CipSoft GmbH
- Company type: Private
- Industry: Video games
- Founded: 8 June 2001; 24 years ago
- Founders: Guido Lübke; Stephan Payer; Ulrich Schlott; Stephan Vogler;
- Headquarters: Regensburg, Germany
- Products: Tibia
- Number of employees: 100 (2024)
- Website: https://cipsoft.com

= CipSoft =

German video game developer

CipSoft GmbH is a German video game developer based in Regensburg. Founded in 2001, it is the developer of Tibia. As of August 2024, the company employs 100 people.

== History ==
CipSoft was founded on 8 June 2001 by Guido Lübke, Stephan Payer, Ulrich Schlott, and Stephan Vogler. The four had developed the game Tibia during their time at university and released it in 1997. After completing their studies, they founded CipSoft to continue the development of the game.

== Games ==
=== Tibia ===
Tibia is one of the first online role-playing games (MMORPG) ever created. It is the main product of CipSoft GmbH. On the islands of Tibia players discover a fantastic 2D world where they can go on virtual adventures. The main intention of the game is for the player to develop the character and to prove oneself as a knight, paladin, sorcerer or druid. The fact that Tibia is still based on 2D has never influenced the growth of the number of players. In 2008, Tibia was seen as one of the "8 best MMORPGs for Linux".

=== TibiaME ===
TibiaME is the first online role playing game for mobile phones. The story of TibiaME is inspired by the PC game Tibia. As a knight or a sorcerer, the players develop the skills of their selected characters. By exploring large varieties of areas, they will come upon exciting quests and dangerous dungeons where hundreds of players can set their forces together. Communicating and interacting with other players in a diplomacy is only one attractive aspect of TibiaME. The player can log out at any moment of the game and log in later.

=== Fiction Fighters ===
Fiction Fighters was a new product, which became available in 2011, but was discontinued during its beta release due to massive lack of player's staying interest, despite a massive marketing campaign. It was an interactive 3D comic, where players entered a parallel comic universe. The players acted and interacted only in comic strips.

=== Panzer League ===
Panzer League was a mobile multiplayer online battle arena for tanks. To win the game the players had to destroy the opponents and defense systems before blowing up. Matches lasted 5 to 10 minutes. The game was available for Android and iOS devices.
CipSoft ceased the operation of Panzer League on October 30, 2020, after more than 600,000 downloads.

=== LiteBringer ===
LiteBringer was a blockchain game developed by CipSoft, fully operating on the Litecoin blockchain. Released on September 15, 2020, LiteBringer offered a unique multiplayer experience with decentralized gameplay, where players had unprecedented control over their accounts and achievements. The game combined elements of a trading simulation and idle RPG, allowing players to level up fantasy characters, embark on quests, and manage resources directly on the blockchain. All in-game items and characters were stored on the Litecoin blockchain, enabling secure and direct transactions between players.

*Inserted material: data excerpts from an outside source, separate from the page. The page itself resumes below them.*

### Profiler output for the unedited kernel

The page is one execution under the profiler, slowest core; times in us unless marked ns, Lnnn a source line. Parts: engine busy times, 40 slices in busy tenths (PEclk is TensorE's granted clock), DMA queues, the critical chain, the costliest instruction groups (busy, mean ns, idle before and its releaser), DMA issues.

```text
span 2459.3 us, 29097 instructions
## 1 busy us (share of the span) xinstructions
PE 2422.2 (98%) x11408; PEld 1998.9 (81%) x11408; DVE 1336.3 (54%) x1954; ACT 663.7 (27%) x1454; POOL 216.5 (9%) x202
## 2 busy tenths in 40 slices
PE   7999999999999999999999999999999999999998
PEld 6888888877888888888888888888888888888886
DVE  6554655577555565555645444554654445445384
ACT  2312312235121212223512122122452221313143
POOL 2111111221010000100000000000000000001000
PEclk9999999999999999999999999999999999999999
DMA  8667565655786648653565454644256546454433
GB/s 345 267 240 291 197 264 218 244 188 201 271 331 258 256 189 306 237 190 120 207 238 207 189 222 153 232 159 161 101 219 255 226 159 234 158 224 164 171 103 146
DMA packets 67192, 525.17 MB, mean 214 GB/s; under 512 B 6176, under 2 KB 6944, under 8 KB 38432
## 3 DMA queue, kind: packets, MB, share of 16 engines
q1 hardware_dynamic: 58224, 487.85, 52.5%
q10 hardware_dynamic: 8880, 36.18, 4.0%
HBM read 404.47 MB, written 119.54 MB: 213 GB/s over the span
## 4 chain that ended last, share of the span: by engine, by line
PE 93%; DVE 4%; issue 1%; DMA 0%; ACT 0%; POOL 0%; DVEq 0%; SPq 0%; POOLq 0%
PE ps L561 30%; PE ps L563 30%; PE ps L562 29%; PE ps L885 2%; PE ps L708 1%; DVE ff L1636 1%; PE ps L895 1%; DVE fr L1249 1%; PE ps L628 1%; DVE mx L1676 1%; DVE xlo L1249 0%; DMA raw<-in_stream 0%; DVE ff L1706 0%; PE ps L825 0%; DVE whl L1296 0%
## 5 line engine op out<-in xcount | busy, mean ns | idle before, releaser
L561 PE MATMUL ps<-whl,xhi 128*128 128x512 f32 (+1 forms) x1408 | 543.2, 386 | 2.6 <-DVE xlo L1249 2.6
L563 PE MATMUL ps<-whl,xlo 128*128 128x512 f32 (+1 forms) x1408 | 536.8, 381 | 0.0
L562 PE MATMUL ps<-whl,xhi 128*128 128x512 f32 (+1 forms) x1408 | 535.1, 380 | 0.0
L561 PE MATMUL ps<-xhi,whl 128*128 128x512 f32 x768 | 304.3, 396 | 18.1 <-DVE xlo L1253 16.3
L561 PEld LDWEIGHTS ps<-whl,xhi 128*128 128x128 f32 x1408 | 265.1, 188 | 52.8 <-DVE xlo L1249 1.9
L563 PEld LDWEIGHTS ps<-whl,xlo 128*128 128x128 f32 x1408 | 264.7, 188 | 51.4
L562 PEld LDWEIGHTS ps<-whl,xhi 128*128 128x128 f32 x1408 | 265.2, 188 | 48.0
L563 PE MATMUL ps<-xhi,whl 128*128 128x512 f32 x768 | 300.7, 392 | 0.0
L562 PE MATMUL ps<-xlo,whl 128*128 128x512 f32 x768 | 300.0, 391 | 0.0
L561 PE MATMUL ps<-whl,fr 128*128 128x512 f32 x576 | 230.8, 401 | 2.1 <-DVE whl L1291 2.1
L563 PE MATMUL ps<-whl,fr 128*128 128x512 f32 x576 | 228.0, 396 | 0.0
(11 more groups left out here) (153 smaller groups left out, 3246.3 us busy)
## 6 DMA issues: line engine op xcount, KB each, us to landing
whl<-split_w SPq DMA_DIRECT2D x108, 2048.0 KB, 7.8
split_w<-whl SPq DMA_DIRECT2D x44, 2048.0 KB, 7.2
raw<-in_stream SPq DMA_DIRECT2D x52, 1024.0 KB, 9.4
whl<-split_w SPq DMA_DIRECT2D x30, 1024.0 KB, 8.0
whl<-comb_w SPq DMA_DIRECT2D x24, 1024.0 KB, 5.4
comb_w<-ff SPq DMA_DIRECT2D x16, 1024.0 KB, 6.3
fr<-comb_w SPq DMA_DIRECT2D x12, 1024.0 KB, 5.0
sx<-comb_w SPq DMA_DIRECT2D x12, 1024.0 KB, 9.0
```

In March 2022, CipSoft announced the discontinuation of further development and active support for LiteBringer. Despite this, the game remains playable without trading fees or subscriptions, leveraging its decentralized architecture on the Litecoin network.

=== Persist Online ===
Persist Online is CipSoft's first MMORPG for PC since 1997. Announced in June 2024, the game features action-packed combat against zombies using firearms and melee weapons. It is designed as a true old-school MMORPG where hundreds of players interact on one server in a post-apocalyptic open world. The game will be available for Windows, macOS, and Linux via Steam and will initially be released as Early Access. A trailer and the game's Steam page were launched alongside the announcement.